I frowned up at it, then looked at the man with the bushy brown hair and kind eyes. The glass looked significantly thicker than what had been in the first bulb. It also hung directly over him. If it broke, wouldn’t it rain glass chunks down on his head?
He seemed to guess my thoughts.
A sly smile formed at his lips.
“Do not concern yourself on my account, Miss Shadow,” he said warmly. “Even you cannot break this one.”
A few chuckles and titters grew audible outside the light.
Before I could react, his voice reverted back to serious.
“Close your eyes, please, Miss Shadow,” he instructed.
I closed my eyes.
“You saw the object above me,” the inspector said. “Envision it now, and aim that same feeling you used before. Right at the object, if you are able, as strong as you can. Don’t hold back.”
More murmurs erupted around me, sounding increasingly excited.
I shifted my weight, distracted by the commotion.

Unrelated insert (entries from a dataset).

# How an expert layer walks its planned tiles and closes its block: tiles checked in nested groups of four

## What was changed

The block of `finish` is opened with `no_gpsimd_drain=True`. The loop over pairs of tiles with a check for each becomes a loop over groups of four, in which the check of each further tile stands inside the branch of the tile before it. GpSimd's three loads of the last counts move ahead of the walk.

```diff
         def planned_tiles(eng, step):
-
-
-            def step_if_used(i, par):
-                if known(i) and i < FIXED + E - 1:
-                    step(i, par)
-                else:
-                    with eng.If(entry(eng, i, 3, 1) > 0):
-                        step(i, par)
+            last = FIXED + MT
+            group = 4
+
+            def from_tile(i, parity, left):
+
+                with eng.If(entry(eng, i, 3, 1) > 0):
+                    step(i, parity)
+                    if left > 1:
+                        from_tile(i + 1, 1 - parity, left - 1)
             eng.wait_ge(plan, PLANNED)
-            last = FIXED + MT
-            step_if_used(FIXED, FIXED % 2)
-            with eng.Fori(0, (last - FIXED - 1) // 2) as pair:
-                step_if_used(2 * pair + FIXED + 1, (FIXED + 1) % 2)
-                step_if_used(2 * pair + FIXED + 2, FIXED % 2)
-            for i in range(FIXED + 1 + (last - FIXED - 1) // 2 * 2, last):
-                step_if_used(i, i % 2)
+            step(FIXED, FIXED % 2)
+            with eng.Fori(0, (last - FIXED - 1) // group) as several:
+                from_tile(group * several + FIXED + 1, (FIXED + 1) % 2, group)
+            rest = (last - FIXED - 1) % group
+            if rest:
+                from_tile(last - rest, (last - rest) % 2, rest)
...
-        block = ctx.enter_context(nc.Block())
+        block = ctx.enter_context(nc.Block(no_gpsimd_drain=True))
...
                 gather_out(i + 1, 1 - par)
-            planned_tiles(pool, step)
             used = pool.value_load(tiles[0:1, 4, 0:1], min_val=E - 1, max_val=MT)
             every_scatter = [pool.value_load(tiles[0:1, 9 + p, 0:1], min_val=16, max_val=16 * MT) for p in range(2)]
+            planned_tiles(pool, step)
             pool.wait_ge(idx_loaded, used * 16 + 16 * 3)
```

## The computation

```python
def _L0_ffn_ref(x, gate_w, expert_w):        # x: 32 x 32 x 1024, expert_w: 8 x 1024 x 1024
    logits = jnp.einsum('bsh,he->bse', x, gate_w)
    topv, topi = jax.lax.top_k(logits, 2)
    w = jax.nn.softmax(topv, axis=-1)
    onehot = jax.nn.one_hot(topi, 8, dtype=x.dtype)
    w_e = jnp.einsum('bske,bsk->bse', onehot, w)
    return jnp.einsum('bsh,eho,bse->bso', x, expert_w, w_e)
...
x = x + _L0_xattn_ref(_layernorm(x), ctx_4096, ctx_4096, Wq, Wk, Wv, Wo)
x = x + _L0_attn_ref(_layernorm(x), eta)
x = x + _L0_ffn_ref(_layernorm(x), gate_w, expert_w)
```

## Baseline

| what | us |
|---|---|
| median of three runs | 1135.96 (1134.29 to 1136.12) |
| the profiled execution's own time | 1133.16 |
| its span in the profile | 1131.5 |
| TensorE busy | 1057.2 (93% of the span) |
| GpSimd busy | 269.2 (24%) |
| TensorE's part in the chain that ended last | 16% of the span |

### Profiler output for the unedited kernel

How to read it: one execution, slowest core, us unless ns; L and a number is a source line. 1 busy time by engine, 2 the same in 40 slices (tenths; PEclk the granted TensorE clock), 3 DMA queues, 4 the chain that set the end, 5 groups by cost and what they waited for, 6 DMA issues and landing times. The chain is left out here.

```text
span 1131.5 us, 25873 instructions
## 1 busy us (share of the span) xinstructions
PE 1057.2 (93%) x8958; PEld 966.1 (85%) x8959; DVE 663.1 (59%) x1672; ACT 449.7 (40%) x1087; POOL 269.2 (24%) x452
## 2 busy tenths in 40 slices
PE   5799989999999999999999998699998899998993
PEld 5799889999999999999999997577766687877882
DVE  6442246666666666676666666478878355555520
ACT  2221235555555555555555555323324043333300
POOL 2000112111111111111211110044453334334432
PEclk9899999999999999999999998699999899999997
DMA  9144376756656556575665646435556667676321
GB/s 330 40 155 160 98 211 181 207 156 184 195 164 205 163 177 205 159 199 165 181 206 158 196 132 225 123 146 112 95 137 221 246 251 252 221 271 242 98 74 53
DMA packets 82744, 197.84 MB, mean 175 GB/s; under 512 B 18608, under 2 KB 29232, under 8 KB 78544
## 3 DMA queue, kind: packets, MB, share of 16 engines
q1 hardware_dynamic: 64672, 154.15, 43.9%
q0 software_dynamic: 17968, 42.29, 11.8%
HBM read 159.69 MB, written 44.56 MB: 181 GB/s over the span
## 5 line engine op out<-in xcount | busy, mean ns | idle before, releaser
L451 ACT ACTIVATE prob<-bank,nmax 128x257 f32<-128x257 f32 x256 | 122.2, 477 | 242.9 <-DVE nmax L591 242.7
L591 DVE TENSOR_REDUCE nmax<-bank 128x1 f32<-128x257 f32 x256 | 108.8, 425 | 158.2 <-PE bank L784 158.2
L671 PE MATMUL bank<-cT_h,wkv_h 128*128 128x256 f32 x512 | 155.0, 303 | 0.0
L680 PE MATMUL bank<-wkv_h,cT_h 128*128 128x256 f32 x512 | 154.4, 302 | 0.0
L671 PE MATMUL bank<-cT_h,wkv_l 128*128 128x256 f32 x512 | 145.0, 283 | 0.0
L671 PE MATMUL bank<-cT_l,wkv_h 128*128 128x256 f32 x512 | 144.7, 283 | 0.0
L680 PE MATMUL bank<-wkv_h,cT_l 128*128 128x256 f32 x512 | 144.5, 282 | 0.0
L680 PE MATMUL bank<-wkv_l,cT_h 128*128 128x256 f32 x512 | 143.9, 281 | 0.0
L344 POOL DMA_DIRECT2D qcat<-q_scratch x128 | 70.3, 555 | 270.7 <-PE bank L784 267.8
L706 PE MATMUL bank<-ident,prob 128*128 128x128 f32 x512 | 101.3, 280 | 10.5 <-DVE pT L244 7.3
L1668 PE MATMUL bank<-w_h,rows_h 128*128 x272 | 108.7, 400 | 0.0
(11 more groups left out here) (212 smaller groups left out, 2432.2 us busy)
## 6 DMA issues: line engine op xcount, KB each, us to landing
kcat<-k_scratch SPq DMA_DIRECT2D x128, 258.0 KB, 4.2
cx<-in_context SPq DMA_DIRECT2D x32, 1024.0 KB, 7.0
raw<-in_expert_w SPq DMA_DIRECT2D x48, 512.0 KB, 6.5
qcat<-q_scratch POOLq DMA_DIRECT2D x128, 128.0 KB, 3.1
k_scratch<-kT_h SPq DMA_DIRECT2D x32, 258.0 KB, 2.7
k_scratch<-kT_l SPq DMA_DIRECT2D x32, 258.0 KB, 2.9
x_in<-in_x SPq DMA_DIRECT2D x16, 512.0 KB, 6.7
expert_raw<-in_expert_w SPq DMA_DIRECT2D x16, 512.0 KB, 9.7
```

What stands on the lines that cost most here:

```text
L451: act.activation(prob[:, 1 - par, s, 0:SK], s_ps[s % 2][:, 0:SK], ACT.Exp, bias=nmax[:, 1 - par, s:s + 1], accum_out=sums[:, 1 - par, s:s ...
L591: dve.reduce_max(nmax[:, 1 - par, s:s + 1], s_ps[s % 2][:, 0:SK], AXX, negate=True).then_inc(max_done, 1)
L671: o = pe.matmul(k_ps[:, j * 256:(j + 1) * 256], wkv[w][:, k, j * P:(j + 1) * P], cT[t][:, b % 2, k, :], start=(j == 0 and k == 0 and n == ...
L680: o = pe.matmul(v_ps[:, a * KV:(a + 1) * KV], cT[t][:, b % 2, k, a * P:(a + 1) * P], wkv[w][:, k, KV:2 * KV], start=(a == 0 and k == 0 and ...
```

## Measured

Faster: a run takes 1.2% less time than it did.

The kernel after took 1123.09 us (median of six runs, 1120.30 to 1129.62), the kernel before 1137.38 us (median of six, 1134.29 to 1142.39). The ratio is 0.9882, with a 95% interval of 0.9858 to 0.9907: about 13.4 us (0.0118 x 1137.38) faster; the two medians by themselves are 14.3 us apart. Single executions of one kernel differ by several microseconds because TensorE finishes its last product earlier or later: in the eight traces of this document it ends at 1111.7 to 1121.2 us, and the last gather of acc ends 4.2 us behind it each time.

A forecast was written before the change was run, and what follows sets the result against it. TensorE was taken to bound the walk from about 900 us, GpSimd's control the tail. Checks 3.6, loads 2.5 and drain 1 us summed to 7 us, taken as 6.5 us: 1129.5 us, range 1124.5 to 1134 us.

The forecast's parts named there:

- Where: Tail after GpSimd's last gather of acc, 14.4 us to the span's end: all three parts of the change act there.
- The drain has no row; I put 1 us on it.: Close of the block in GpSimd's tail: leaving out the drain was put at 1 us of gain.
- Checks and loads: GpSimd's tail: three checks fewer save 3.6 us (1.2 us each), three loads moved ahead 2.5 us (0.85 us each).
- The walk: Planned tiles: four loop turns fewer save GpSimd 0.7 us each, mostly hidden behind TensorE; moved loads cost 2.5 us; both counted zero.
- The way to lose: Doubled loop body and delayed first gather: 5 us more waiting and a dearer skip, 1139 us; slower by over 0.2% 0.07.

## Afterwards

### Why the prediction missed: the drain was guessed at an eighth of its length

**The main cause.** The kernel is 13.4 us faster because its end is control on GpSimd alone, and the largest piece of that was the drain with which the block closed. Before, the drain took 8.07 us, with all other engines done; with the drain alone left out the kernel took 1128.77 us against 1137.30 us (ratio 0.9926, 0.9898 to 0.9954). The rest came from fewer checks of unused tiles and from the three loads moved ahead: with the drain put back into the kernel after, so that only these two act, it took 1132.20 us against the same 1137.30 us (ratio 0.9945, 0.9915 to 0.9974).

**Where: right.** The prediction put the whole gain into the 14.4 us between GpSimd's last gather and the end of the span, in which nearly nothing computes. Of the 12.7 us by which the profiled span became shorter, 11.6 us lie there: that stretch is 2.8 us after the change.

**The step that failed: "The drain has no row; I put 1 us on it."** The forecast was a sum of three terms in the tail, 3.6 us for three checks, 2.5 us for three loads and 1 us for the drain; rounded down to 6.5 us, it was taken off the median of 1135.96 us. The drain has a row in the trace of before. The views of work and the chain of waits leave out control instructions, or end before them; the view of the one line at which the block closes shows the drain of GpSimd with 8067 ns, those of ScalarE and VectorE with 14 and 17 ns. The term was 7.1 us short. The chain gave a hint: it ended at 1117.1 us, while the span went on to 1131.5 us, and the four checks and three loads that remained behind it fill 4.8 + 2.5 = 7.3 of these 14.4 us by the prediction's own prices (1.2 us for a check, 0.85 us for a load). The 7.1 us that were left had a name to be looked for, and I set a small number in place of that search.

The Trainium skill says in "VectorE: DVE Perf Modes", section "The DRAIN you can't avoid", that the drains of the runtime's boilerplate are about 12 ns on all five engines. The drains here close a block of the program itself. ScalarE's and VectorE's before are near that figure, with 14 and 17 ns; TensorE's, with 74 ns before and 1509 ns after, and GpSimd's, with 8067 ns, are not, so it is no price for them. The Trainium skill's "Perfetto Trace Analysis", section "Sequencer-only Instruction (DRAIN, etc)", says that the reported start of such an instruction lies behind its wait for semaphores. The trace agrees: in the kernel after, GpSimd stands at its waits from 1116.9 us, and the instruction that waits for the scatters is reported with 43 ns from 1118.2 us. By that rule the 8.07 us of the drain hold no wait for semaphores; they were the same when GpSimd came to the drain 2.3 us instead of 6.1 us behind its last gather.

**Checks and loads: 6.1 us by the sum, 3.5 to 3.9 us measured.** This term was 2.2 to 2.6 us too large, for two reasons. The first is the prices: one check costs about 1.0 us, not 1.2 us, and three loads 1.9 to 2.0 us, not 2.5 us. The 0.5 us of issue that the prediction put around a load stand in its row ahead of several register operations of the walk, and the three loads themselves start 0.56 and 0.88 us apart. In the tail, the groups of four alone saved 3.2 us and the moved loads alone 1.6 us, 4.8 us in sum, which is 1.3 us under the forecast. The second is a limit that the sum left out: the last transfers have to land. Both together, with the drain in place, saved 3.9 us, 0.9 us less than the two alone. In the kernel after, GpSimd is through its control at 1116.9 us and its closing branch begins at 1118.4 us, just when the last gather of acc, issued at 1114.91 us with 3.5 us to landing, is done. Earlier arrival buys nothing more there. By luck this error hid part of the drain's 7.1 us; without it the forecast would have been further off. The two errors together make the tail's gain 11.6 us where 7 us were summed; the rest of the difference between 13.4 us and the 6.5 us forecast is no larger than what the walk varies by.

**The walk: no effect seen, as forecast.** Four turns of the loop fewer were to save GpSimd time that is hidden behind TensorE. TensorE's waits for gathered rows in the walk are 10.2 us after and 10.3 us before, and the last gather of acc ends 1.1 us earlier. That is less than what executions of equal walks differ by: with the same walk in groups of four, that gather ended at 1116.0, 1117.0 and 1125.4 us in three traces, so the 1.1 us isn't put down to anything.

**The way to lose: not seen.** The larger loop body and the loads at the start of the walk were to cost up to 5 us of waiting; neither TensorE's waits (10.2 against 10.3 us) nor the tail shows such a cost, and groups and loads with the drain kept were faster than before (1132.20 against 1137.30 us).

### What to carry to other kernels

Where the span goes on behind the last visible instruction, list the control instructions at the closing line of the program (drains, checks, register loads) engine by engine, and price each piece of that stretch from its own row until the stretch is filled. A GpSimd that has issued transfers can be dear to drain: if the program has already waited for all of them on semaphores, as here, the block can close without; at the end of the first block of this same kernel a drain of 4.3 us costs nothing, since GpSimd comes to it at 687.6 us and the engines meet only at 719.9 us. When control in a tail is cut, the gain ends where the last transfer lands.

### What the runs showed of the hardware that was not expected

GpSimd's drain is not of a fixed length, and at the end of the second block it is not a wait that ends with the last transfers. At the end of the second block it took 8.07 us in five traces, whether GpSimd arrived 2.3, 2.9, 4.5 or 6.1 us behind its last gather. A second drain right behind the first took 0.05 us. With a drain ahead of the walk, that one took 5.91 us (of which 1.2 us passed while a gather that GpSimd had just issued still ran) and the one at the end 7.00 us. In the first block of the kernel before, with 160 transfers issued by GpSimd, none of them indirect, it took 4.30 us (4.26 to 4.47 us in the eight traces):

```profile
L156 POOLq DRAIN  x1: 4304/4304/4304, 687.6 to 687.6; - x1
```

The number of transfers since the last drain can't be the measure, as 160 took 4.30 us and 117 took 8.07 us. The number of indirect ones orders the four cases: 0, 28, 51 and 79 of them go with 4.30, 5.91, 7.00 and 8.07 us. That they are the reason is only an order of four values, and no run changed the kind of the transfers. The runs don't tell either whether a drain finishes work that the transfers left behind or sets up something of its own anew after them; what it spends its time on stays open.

I gradually pulled my full attention back to that tense, hot, buzzing area in my chest.
I focused on my memory of the thick orb.
A perfect replica of the object came clearly into my mind, roughly ten feet above where the man sat with his light bear.
It was strange how exact, how photographic the memory looked.
I focused on it.
As he’d instructed me, I breathed, opening myself more, holding myself back less. I focused that hot, glowing, buzzing feeling directly at the glass ball.
The view inside the ball began to change behind my eyes.
The clear, empty air inside it turned to a pink mist, then rapidly to red, then a darker, more complex blue-green.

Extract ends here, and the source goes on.